A l'ULB, il y a environ 1200 inscrits sur la plateforme, mais 400 étudiants réellement actifs. En blocus, une vingtaine d'étudiants sont connectés en simultané. Du côté de l'initiative des étudiants de l'UCLouvain, on dénombre en moyenne 20 personnes connectées en même temps en semaine, mais cela peut monter à 40 le week-end. Précisons que ces plateformes ne sont pas ouvertes uniquement pendant le blocus, mais sont accessibles toute l'année. Pour s'y inscrire, il suffit de se créer un compte avec son adresse étudiante. "Cela nous permet de filtrer les membres", explique Marine Van Overstraeten.

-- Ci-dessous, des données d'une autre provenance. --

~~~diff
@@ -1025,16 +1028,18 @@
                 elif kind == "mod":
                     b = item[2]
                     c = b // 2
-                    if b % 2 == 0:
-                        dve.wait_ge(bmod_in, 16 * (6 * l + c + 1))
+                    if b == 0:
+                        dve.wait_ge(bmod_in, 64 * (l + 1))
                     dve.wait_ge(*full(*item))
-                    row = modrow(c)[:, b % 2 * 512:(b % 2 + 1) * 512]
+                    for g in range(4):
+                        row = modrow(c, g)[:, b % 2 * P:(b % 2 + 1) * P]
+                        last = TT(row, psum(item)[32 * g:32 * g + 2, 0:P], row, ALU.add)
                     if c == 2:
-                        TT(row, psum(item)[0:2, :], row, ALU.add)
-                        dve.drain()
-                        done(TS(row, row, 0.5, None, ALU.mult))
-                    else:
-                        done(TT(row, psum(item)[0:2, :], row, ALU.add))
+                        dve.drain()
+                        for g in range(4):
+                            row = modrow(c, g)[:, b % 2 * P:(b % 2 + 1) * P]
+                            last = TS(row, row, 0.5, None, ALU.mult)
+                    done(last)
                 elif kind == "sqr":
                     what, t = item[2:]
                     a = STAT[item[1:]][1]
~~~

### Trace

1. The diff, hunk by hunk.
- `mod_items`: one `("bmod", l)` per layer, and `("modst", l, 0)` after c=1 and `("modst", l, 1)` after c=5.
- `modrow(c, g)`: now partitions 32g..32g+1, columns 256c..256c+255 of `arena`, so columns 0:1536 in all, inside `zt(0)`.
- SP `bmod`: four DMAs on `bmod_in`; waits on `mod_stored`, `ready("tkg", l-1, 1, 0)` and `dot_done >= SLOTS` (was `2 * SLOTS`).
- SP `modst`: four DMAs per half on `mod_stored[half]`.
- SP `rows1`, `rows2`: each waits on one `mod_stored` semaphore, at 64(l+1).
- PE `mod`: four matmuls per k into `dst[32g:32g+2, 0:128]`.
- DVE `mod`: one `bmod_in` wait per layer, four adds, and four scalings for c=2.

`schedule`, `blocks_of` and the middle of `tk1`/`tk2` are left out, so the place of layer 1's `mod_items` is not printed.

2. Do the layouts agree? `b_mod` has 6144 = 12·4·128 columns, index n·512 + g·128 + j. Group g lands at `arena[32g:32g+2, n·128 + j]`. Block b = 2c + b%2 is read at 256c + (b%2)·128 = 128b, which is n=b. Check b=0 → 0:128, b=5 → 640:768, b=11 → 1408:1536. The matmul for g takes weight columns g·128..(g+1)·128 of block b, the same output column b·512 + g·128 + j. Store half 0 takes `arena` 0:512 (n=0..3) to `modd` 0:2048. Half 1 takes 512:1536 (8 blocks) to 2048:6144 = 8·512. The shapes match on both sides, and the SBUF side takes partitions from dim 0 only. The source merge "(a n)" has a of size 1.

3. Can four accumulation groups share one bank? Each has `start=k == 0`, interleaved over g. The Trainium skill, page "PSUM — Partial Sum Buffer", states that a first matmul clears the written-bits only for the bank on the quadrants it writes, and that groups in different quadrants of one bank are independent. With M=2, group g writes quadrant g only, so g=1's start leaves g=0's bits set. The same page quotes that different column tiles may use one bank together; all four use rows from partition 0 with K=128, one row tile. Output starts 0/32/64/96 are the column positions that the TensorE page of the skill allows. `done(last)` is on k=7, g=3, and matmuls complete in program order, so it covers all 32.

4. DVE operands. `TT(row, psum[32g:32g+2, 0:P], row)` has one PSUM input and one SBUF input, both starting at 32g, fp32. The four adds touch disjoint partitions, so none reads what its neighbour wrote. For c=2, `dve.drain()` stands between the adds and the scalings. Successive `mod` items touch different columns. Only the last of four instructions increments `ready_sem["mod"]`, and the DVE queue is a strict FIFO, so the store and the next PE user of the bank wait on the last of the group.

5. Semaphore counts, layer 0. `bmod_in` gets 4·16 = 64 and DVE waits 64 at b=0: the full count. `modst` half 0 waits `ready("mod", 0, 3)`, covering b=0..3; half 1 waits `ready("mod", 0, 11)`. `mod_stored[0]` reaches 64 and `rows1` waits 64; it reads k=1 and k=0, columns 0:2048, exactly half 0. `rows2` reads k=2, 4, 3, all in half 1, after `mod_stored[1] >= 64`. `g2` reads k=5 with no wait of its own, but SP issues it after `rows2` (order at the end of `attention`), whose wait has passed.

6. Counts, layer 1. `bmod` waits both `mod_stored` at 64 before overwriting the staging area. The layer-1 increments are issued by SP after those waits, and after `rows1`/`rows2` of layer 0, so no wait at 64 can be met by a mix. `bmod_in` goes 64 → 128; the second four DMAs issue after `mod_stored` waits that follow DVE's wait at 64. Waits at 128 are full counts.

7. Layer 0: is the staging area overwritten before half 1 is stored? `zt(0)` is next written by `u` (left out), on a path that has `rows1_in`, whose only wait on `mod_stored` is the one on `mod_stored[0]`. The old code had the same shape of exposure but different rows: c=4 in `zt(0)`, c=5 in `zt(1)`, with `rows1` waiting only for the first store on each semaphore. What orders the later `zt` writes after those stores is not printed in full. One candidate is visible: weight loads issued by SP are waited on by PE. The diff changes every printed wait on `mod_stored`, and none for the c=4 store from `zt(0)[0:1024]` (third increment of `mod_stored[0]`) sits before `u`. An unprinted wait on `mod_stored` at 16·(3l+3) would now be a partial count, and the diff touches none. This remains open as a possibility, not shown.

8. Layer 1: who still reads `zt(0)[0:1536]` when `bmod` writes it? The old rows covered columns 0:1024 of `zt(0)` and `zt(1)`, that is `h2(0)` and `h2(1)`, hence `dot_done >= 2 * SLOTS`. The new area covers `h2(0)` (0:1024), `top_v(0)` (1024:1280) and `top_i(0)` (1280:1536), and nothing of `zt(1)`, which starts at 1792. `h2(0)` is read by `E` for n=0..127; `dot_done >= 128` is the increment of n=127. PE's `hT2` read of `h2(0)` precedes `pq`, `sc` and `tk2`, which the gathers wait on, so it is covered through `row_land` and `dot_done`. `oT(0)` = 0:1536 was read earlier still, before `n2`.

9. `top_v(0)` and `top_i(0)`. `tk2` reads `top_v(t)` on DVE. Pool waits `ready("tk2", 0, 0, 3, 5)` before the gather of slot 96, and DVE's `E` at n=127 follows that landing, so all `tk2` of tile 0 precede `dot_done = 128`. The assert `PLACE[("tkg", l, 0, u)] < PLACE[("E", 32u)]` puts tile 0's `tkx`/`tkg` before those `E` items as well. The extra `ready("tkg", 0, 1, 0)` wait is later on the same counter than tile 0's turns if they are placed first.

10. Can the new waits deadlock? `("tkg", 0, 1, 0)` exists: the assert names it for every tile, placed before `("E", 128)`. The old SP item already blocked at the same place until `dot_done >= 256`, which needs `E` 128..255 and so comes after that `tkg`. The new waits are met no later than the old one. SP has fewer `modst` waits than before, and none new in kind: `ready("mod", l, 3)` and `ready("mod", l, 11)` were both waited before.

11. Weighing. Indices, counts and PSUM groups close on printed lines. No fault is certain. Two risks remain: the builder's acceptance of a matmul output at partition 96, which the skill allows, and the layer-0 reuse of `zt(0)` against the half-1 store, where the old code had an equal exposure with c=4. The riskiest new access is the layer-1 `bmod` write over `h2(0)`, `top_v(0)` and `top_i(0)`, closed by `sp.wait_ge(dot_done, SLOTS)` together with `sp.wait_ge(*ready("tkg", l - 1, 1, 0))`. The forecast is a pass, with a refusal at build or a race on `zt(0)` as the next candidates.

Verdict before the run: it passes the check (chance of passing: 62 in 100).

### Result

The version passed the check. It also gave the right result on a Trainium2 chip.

Si ces projets sont réservés aux étudiants des universités concernées, "tous les jeunes qui y étudient sont les bienvenus". Par exemple, la "bibliothèque virtuelle", qui accueillait au début surtout des étudiants du campus de l'Alma, est aujourd'hui ouverte à tous les sites de l'UCLouvain.

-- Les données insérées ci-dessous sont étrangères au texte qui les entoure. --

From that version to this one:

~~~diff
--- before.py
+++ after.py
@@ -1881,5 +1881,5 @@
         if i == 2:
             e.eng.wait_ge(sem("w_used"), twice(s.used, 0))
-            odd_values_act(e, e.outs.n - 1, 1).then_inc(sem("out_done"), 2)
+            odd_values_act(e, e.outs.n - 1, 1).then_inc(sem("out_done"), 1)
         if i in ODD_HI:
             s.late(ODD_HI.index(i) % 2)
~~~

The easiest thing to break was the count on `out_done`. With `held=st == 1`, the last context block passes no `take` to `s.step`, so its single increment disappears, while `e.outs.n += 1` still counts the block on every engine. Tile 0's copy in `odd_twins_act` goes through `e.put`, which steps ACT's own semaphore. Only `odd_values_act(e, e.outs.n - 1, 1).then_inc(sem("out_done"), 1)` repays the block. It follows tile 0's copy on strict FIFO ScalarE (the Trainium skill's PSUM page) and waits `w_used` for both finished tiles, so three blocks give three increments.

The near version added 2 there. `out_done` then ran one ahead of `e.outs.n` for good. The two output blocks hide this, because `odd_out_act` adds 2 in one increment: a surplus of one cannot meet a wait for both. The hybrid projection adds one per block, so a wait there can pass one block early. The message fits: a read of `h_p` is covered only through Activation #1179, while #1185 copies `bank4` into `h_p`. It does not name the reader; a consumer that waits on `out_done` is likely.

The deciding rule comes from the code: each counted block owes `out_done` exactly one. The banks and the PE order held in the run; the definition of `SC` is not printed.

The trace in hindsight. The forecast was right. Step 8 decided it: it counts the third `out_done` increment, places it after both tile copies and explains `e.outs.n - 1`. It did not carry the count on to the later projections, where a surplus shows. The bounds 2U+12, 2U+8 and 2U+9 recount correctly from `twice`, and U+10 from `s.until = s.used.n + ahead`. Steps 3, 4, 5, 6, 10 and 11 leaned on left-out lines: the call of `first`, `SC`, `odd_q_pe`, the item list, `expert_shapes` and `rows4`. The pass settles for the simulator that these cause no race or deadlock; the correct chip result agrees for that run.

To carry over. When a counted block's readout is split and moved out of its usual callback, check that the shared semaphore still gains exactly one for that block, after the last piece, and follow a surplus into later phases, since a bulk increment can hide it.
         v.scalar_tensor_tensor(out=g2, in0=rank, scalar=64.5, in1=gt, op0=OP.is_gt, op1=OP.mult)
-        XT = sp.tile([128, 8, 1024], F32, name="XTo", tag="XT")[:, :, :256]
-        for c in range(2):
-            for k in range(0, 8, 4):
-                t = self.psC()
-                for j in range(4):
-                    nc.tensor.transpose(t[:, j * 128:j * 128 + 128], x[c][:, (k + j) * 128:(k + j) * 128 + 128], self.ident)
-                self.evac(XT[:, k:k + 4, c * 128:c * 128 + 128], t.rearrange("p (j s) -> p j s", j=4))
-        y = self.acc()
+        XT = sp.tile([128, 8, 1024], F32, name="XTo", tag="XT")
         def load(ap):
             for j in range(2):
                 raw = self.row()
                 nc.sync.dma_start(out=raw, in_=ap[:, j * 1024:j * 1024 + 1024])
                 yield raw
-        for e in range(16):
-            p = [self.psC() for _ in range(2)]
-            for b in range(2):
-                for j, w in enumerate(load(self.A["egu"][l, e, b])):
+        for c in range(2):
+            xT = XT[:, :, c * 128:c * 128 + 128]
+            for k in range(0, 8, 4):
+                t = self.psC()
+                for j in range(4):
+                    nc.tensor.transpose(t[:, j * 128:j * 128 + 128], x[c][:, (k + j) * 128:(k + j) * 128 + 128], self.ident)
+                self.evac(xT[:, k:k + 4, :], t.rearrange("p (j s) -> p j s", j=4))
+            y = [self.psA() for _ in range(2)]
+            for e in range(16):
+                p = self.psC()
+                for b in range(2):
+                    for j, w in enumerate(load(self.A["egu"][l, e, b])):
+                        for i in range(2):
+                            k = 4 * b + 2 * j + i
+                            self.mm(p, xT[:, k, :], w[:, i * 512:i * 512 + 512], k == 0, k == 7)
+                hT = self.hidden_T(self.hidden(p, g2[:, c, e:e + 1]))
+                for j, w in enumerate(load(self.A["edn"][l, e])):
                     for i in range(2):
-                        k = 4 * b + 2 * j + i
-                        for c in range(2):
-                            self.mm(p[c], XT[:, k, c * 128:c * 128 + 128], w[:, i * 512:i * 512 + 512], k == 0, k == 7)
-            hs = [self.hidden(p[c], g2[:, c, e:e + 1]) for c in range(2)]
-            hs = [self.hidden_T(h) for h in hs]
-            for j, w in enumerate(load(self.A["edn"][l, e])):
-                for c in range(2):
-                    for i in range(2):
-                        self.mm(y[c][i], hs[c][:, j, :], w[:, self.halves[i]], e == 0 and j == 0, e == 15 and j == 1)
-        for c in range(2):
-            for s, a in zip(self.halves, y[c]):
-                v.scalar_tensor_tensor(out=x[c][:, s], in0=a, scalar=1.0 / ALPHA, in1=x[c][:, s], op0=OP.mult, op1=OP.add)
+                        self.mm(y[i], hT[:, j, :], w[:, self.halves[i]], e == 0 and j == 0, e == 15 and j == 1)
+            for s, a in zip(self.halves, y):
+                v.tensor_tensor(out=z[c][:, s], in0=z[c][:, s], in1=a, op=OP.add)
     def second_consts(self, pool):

"Au début, je trouvais ça vraiment bizarre de rester là comme ça, à se regarder en train d'étudier. Je ne passais que pour faire des mimiques à la webcam. Puis j'ai pris goût à cette manière de faire, et maintenant je fais mon blocus de cette façon", confie Eliott, étudiant à l'Ecole Polytechnique de Bruxelles. "C'est vrai que c'était étrange", embraye Pauline, "mais on finit par y prendre goût."
Si certains étudiants ont adhéré au concept, c'est parce qu'ils y retrouvent des valeurs qui leur tiennent à coeur. "Le soutien qu'on reçoit est juste impressionnant", s'enthousiasme Pauline, également étudiante à la Polytech. "On se motive. On se soutient. On parle de nos difficultés. C'est hyper bienveillant." Sur les deux plateformes, pas besoin de modération tant l'ambiance est bon enfant. "Mais, bien sûr, nous restons vigilants", expliquent les deux gestionnaires.
Un autre avantage qui revient souvent est que ces plateformes ont permis aux jeunes de faire des rencontres amicales. "Aujourd'hui, on organise plein d'activités ensemble, on est devenu un vrai groupe d'amis. On a rencontré des gens qu'on n'aurait jamais rencontré autrement", détaille Pauline. "Lorsque le confinement s'est terminé, on s'est rencontré en vrai et c'était très agréable. C'est un endroit hyper convivial. Je peux dire que c'est ce qui m'est arrivé de mieux depuis le confinement", poursuit Vinh Hao. Nathan, étudiant en médecine à l'UCLouvain, ne dit pas autre chose. "Au début, c'était uniquement virtuel, mais après on peut décider de se voir dans la réalité, donc c'est vraiment chouette."
Ces initiatives nées lors du premier confinement ont en tout cas fait des adeptes. Maintenant qu'il est à nouveau possible d'étudier en bibliothèque, on pourrait penser que les étudiants délaisseraient ces lieux d'étude virtuels mais ce n'est pas le cas. "Les salles d'étude n'ont pas toujours assez de places et ne sont pas toujours aussi flexibles au niveau des horaires. Via la plateforme, on peut commencer à étudier plus tôt ou finir plus tard", note Pauline. Beaucoup d'étudiants que nous avons interrogé notent également le confort de pouvoir travailler de chez soi, mais en groupe. "Confinement ou pas, je trouve que c'est une excellente idée", conclut Nathan.
Tant que les étudiants continuent à utiliser ces plateformes, il y a donc fort à parier qu'elles continuent elles aussi à exister.